2. The transformer as claimed in claim 1, wherein out of the plurality of secondary windings, part of the plurality of secondary windings having fewer number of turns are wound in the multifilar winding pattern with a primary winding in a single layer and remaining part of the plurality of secondary windings are wound with the bank winding pattern in subsequent layers.

3. The transformer as claimed in claim 2, wherein the multifilar winding pattern is wrapped over by a high voltage insulation tape wherein the high voltage insulation tape is configured to maintain a uniform surface.

4. The transformer as claimed in claim 1, wherein the plurality of secondary windings are wound with the high voltage wires.

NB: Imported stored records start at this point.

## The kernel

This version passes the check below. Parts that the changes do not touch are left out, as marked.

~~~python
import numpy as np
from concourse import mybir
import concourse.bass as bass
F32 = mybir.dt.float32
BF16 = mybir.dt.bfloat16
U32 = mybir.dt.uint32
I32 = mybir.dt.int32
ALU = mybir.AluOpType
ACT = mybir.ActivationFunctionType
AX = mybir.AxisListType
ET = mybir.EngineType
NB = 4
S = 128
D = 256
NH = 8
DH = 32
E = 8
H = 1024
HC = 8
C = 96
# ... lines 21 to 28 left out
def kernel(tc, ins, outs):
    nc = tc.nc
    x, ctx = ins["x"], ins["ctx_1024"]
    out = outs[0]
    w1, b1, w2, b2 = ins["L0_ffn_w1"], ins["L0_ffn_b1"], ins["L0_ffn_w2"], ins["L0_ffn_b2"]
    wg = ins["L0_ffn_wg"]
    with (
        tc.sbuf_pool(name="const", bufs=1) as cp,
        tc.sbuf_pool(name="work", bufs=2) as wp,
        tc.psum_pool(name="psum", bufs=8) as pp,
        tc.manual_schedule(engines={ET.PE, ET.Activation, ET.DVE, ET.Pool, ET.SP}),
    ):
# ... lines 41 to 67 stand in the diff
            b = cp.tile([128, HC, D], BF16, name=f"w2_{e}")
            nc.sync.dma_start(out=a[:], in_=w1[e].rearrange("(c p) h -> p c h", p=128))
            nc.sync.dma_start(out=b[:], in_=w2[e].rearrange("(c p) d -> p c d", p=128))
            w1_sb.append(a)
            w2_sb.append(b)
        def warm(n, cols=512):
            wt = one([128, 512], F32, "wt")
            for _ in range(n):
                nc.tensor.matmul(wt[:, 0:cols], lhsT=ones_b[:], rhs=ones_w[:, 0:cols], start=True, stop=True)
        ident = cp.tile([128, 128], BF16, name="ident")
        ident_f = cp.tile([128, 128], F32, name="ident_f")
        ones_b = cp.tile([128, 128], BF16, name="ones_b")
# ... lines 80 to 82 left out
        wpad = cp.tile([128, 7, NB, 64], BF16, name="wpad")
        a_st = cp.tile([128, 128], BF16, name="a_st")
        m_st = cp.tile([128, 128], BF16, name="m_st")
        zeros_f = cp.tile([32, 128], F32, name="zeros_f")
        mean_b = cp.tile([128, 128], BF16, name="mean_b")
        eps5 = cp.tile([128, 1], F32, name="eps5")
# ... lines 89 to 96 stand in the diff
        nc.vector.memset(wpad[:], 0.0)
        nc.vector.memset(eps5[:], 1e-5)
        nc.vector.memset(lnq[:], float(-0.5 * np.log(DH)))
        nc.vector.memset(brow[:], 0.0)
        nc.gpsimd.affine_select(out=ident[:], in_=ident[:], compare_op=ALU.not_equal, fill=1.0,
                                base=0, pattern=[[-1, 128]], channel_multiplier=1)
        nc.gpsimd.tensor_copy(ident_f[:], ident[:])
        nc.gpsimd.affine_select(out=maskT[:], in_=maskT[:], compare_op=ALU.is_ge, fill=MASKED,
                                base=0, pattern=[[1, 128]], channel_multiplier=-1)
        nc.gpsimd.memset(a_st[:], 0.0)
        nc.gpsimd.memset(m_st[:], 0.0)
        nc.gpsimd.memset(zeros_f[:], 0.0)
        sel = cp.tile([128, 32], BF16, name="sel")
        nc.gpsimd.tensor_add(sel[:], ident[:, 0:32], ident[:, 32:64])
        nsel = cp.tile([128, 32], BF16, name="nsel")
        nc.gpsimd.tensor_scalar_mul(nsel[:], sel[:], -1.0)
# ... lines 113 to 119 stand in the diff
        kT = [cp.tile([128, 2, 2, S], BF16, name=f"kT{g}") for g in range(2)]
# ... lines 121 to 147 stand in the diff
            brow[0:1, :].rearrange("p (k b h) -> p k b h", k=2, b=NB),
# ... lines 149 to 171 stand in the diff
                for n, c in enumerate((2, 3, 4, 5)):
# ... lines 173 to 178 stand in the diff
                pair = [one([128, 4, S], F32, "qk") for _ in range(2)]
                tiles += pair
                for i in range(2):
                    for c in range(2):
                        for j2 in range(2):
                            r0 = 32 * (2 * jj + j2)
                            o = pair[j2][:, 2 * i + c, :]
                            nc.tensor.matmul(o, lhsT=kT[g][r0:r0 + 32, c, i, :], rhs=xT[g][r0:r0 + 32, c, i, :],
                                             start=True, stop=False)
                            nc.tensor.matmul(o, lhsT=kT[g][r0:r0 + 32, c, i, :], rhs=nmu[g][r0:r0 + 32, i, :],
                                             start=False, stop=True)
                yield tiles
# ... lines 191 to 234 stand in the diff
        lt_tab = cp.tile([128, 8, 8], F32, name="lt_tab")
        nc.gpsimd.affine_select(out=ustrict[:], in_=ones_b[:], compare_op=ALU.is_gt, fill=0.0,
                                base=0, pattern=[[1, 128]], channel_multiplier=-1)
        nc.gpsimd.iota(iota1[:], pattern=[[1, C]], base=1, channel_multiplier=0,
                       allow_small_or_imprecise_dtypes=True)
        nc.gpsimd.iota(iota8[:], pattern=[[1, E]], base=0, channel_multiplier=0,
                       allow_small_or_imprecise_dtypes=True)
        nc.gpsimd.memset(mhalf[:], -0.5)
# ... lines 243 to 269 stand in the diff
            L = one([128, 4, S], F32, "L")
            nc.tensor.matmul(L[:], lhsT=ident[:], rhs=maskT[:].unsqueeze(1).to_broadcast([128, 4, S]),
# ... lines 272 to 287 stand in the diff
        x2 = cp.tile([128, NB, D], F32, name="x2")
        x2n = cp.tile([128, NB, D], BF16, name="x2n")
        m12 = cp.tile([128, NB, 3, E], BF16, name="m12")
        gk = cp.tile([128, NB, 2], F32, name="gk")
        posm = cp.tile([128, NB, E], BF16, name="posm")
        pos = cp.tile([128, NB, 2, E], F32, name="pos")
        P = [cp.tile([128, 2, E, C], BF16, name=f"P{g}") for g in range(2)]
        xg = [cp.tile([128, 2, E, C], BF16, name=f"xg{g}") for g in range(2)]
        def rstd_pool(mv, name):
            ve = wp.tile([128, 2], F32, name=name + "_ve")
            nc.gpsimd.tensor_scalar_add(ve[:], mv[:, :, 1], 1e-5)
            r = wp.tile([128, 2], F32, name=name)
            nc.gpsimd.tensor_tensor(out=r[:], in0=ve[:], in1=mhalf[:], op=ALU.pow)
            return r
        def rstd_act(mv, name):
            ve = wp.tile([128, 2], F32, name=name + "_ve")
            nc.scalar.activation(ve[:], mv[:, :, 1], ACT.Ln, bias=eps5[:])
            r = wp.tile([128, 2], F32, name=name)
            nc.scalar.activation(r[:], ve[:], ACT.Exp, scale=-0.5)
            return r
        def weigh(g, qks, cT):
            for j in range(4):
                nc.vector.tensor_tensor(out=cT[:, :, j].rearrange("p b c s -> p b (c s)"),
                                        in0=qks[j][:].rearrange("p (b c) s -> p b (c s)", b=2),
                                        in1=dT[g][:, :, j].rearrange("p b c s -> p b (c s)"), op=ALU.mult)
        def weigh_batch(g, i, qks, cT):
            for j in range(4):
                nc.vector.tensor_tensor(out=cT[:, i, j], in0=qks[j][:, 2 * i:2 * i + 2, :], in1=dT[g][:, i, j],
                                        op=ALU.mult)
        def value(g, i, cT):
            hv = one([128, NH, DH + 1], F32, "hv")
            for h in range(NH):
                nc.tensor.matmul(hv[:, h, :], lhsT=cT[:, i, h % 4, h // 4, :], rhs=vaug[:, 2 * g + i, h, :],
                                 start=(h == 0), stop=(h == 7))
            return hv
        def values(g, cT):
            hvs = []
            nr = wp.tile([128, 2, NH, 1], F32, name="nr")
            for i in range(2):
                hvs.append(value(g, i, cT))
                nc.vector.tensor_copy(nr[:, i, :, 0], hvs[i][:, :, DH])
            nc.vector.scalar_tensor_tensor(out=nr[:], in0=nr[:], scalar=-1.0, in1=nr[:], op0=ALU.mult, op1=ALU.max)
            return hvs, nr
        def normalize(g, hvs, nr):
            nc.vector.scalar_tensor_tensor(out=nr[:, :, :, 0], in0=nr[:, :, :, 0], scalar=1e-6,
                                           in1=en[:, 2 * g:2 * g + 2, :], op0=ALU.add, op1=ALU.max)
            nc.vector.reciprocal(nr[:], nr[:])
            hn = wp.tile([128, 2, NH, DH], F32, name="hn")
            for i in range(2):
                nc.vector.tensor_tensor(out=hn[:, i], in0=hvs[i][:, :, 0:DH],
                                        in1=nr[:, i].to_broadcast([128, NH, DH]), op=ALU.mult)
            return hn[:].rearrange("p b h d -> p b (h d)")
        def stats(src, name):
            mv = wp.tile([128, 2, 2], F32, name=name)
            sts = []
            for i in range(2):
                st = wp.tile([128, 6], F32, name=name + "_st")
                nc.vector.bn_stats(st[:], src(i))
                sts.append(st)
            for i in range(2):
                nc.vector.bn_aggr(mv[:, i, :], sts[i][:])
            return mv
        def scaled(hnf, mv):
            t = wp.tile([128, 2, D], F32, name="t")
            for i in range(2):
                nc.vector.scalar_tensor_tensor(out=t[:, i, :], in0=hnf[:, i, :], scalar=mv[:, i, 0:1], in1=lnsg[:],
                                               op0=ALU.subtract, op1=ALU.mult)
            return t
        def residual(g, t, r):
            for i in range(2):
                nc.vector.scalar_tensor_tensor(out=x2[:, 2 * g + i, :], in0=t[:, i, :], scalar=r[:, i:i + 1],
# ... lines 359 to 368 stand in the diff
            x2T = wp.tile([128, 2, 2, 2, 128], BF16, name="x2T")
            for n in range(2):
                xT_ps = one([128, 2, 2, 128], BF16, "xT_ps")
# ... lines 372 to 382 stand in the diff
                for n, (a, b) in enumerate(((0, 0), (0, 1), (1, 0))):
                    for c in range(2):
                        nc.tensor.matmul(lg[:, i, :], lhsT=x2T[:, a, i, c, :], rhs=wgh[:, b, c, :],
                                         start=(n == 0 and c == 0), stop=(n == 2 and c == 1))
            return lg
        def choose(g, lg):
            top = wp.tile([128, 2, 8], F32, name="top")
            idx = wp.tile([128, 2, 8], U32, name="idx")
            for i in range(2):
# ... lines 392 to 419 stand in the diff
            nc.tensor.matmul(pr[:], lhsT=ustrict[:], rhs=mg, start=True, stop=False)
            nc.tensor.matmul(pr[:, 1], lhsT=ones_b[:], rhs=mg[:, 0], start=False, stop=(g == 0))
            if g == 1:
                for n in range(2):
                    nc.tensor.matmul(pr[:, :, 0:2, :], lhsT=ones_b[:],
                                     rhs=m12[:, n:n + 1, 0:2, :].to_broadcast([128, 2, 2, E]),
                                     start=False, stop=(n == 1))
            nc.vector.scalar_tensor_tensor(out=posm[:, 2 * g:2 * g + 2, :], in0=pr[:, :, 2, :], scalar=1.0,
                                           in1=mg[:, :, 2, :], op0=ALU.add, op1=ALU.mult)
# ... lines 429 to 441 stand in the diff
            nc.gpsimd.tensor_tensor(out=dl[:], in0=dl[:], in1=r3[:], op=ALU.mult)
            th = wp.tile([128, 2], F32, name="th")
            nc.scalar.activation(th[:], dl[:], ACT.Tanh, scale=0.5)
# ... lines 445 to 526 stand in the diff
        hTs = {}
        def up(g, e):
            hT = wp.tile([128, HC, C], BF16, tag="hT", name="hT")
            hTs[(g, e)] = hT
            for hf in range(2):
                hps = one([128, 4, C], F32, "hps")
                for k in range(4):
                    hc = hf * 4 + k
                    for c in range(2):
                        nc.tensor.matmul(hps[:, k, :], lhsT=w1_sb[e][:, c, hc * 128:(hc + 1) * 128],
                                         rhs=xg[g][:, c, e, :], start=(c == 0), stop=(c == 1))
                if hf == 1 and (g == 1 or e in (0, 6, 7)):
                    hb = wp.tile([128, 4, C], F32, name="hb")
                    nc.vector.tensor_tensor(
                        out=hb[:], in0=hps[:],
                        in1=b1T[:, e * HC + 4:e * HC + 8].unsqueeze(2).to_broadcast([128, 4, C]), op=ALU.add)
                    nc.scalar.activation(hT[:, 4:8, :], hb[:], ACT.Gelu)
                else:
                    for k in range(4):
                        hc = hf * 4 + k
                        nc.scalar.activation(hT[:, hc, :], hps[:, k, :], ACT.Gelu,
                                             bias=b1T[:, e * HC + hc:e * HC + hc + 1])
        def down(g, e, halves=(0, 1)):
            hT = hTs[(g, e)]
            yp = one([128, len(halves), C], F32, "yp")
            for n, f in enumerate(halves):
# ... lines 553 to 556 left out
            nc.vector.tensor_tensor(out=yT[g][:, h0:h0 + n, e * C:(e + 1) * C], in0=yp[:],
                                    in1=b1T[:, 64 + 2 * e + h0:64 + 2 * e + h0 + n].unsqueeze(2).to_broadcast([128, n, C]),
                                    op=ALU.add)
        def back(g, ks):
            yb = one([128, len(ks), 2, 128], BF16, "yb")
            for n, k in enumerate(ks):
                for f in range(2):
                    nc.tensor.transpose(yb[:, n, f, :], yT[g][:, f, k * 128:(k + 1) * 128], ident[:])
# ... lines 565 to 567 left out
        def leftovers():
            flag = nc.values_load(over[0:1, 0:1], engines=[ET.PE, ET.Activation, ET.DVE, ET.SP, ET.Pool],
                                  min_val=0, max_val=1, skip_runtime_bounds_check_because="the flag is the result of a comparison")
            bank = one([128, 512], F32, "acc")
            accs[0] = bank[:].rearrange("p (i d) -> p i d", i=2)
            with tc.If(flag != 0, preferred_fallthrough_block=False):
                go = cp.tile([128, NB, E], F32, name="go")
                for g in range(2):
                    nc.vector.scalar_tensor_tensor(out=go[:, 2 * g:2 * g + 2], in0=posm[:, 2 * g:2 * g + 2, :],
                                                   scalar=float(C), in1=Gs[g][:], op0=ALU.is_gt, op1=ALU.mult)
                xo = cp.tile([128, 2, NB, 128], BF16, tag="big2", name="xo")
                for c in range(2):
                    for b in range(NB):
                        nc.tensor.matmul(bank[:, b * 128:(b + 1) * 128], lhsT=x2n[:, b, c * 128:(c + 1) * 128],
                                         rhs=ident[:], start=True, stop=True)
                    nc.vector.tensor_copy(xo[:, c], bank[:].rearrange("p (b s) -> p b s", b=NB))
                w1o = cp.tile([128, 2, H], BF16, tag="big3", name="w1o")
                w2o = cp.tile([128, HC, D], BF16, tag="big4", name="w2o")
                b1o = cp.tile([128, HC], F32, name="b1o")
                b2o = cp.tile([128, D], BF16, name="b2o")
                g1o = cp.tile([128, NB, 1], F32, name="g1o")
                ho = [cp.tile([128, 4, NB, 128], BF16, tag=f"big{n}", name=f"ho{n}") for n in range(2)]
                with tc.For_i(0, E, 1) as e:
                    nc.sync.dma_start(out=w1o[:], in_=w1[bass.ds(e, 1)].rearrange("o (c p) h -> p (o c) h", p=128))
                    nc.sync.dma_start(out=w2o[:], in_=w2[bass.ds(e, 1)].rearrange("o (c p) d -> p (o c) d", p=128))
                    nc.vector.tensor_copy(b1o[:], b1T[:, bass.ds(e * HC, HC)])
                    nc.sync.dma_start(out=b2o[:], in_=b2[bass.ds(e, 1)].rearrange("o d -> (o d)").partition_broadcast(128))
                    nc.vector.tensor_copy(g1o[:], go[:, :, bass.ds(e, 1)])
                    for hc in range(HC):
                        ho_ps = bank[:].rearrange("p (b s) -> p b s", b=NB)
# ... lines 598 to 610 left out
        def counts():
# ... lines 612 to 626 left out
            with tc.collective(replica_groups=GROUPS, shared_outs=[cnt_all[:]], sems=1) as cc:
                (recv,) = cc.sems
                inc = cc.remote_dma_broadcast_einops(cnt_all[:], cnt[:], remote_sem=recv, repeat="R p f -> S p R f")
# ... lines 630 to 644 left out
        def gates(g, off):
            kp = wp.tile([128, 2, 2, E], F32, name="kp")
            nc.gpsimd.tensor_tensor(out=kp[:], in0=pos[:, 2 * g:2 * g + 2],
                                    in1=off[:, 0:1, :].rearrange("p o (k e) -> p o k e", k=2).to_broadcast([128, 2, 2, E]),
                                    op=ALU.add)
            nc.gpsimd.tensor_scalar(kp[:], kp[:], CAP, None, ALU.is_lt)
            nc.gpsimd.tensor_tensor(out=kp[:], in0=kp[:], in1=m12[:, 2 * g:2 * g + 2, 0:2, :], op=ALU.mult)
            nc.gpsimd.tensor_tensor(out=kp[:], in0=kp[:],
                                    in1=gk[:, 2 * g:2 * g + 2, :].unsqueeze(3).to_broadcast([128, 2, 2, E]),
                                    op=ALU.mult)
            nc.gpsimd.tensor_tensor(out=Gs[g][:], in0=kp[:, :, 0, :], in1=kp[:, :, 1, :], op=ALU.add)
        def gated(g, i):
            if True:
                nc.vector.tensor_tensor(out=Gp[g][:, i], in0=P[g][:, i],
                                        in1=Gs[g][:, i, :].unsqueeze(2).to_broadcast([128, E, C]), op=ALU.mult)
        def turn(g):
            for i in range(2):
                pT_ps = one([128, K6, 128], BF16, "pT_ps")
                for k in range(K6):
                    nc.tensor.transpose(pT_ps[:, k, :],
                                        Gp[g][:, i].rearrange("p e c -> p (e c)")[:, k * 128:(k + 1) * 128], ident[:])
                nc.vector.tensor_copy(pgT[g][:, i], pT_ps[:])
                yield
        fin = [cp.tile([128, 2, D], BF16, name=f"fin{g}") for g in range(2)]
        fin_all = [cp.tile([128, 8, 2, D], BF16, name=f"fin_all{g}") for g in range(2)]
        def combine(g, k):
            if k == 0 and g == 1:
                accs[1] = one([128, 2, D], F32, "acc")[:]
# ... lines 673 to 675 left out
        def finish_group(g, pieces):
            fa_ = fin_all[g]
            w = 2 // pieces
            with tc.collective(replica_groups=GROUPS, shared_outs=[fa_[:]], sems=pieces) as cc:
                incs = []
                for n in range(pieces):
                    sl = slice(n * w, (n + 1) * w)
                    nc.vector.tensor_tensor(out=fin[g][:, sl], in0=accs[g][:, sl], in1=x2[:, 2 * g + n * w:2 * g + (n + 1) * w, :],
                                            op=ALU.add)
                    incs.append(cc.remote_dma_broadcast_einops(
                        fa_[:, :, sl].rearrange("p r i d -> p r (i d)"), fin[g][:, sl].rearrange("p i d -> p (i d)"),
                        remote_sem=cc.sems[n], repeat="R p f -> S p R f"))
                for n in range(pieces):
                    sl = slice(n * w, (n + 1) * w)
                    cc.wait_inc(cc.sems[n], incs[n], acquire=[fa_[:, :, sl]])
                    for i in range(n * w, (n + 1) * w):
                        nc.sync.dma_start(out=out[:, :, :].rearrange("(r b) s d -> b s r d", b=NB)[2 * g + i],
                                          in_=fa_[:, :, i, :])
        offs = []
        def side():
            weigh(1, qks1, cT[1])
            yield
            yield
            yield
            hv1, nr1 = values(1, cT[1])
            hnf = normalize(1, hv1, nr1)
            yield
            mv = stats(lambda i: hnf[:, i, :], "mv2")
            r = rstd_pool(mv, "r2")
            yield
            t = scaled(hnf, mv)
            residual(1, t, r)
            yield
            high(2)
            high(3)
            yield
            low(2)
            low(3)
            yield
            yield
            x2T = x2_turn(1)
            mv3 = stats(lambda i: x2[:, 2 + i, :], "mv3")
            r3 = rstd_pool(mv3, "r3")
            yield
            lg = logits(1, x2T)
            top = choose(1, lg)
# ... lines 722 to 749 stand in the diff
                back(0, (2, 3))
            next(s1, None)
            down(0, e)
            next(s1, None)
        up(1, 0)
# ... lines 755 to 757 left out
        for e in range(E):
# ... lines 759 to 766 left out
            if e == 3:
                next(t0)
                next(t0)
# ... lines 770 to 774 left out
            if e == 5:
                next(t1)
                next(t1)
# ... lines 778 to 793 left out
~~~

5. The transformer as claimed in claim 1, wherein the plurality of secondary windings wound in the multifilar winding pattern is configured to achieve good coupling.

6. The transformer as claimed in claim 1, wherein the combination of the bank winding pattern and the multifilar winding pattern is configured to achieve reduced parasitic.

7. The transformer as claimed in claim 1, wherein the core of closed geometry is configured to achieve reduced EMI radiation.

8. The transformer as claimed in claim 1, wherein the plurality of high voltage wires is configured to achieve high voltage isolation.

9. The transformer as claimed in claim 8, wherein the high voltage isolation is achieved up to 25 kilo volt.

10. The transformer as claimed in claim 1, wherein the transformer is realized with a winding capacitance of less than 1nF and leakage inductance of less than 1.8% of a primary magnetizing inductance.